Aim of the task —
Reproduce each record below exactly as written.

Data to examine —
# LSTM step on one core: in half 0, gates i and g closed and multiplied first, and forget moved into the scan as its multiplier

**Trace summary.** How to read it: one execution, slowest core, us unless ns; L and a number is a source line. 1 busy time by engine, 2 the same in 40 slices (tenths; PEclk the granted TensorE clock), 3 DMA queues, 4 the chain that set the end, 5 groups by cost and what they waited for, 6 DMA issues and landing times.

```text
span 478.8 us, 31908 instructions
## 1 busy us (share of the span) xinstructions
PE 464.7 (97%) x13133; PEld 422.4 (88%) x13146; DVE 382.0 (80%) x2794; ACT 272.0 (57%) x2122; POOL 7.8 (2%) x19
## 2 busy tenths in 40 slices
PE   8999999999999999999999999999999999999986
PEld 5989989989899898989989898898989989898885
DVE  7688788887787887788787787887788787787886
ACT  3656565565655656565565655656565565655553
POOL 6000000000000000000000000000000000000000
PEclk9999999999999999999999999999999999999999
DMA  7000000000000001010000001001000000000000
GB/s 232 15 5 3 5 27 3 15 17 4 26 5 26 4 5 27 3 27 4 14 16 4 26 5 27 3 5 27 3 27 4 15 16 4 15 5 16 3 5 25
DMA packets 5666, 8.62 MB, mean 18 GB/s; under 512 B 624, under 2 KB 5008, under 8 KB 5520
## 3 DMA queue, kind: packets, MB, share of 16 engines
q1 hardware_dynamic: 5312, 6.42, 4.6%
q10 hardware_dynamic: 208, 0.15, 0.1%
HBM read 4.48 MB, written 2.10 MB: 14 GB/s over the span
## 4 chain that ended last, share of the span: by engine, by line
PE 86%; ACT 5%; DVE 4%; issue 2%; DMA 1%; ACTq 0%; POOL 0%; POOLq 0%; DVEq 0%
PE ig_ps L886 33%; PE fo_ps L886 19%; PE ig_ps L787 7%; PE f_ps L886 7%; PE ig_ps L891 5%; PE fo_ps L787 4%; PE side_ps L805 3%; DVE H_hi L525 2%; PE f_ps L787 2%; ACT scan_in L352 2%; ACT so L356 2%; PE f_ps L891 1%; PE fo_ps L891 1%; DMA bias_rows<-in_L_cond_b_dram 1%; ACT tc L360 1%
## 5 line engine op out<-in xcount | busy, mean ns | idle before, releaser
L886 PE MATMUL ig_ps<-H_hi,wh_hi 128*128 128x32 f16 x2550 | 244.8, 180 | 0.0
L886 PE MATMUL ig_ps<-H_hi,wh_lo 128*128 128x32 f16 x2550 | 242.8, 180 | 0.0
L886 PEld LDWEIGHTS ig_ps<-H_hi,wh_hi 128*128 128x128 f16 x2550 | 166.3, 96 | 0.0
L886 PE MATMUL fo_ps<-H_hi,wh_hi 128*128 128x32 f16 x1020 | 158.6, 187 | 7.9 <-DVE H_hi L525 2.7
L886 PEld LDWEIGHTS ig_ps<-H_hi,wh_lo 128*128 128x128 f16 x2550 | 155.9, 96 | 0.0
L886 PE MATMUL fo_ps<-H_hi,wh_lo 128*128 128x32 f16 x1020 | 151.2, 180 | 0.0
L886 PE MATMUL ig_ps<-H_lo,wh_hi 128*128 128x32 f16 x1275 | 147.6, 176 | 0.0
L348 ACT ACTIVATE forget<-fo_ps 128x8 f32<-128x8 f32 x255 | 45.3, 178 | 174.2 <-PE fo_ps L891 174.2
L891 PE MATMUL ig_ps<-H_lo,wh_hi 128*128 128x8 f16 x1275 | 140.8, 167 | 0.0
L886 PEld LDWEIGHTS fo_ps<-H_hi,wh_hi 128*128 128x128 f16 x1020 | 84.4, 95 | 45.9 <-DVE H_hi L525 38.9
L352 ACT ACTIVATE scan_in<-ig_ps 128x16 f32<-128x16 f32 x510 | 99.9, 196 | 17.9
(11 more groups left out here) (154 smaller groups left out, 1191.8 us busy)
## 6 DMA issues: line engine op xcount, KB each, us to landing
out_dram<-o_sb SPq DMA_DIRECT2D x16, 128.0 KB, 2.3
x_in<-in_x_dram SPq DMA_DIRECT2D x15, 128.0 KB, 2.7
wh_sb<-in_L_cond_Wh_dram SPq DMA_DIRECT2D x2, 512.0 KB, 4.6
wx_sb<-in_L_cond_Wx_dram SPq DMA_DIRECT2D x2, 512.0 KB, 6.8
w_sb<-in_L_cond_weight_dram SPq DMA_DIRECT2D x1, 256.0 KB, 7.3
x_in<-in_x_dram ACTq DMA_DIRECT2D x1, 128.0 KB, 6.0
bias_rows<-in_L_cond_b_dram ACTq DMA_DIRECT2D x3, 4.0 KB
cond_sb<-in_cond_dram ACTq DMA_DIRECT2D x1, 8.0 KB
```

Final answer —
# LSTM step on one core: in half 0, gates i and g closed and multiplied first, and forget moved into the scan as its multiplier

**Trace summary.** How to read it: one execution, slowest core, us unless ns; L and a number is a source line. 1 busy time by engine, 2 the same in 40 slices (tenths; PEclk the granted TensorE clock), 3 DMA queues, 4 the chain that set the end, 5 groups by cost and what they waited for, 6 DMA issues and landing times.

```text
span 478.8 us, 31908 instructions
## 1 busy us (share of the span) xinstructions
PE 464.7 (97%) x13133; PEld 422.4 (88%) x13146; DVE 382.0 (80%) x2794; ACT 272.0 (57%) x2122; POOL 7.8 (2%) x19
## 2 busy tenths in 40 slices
PE   8999999999999999999999999999999999999986
PEld 5989989989899898989989898898989989898885
DVE  7688788887787887788787787887788787787886
ACT  3656565565655656565565655656565565655553
POOL 6000000000000000000000000000000000000000
PEclk9999999999999999999999999999999999999999
DMA  7000000000000001010000001001000000000000
GB/s 232 15 5 3 5 27 3 15 17 4 26 5 26 4 5 27 3 27 4 14 16 4 26 5 27 3 5 27 3 27 4 15 16 4 15 5 16 3 5 25
DMA packets 5666, 8.62 MB, mean 18 GB/s; under 512 B 624, under 2 KB 5008, under 8 KB 5520
## 3 DMA queue, kind: packets, MB, share of 16 engines
q1 hardware_dynamic: 5312, 6.42, 4.6%
q10 hardware_dynamic: 208, 0.15, 0.1%
HBM read 4.48 MB, written 2.10 MB: 14 GB/s over the span
## 4 chain that ended last, share of the span: by engine, by line
PE 86%; ACT 5%; DVE 4%; issue 2%; DMA 1%; ACTq 0%; POOL 0%; POOLq 0%; DVEq 0%
PE ig_ps L886 33%; PE fo_ps L886 19%; PE ig_ps L787 7%; PE f_ps L886 7%; PE ig_ps L891 5%; PE fo_ps L787 4%; PE side_ps L805 3%; DVE H_hi L525 2%; PE f_ps L787 2%; ACT scan_in L352 2%; ACT so L356 2%; PE f_ps L891 1%; PE fo_ps L891 1%; DMA bias_rows<-in_L_cond_b_dram 1%; ACT tc L360 1%
## 5 line engine op out<-in xcount | busy, mean ns | idle before, releaser
L886 PE MATMUL ig_ps<-H_hi,wh_hi 128*128 128x32 f16 x2550 | 244.8, 180 | 0.0
L886 PE MATMUL ig_ps<-H_hi,wh_lo 128*128 128x32 f16 x2550 | 242.8, 180 | 0.0
L886 PEld LDWEIGHTS ig_ps<-H_hi,wh_hi 128*128 128x128 f16 x2550 | 166.3, 96 | 0.0
L886 PE MATMUL fo_ps<-H_hi,wh_hi 128*128 128x32 f16 x1020 | 158.6, 187 | 7.9 <-DVE H_hi L525 2.7
L886 PEld LDWEIGHTS ig_ps<-H_hi,wh_lo 128*128 128x128 f16 x2550 | 155.9, 96 | 0.0
L886 PE MATMUL fo_ps<-H_hi,wh_lo 128*128 128x32 f16 x1020 | 151.2, 180 | 0.0
L886 PE MATMUL ig_ps<-H_lo,wh_hi 128*128 128x32 f16 x1275 | 147.6, 176 | 0.0
L348 ACT ACTIVATE forget<-fo_ps 128x8 f32<-128x8 f32 x255 | 45.3, 178 | 174.2 <-PE fo_ps L891 174.2
L891 PE MATMUL ig_ps<-H_lo,wh_hi 128*128 128x8 f16 x1275 | 140.8, 167 | 0.0
L886 PEld LDWEIGHTS fo_ps<-H_hi,wh_hi 128*128 128x128 f16 x1020 | 84.4, 95 | 45.9 <-DVE H_hi L525 38.9
L352 ACT ACTIVATE scan_in<-ig_ps 128x16 f32<-128x16 f32 x510 | 99.9, 196 | 17.9
(11 more groups left out here) (154 smaller groups left out, 1191.8 us busy)
## 6 DMA issues: line engine op xcount, KB each, us to landing
out_dram<-o_sb SPq DMA_DIRECT2D x16, 128.0 KB, 2.3
x_in<-in_x_dram SPq DMA_DIRECT2D x15, 128.0 KB, 2.7
wh_sb<-in_L_cond_Wh_dram SPq DMA_DIRECT2D x2, 512.0 KB, 4.6
wx_sb<-in_L_cond_Wx_dram SPq DMA_DIRECT2D x2, 512.0 KB, 6.8
w_sb<-in_L_cond_weight_dram SPq DMA_DIRECT2D x1, 256.0 KB, 7.3
x_in<-in_x_dram ACTq DMA_DIRECT2D x1, 128.0 KB, 6.0
bias_rows<-in_L_cond_b_dram ACTq DMA_DIRECT2D x3, 4.0 KB
cond_sb<-in_cond_dram ACTq DMA_DIRECT2D x1, 8.0 KB
```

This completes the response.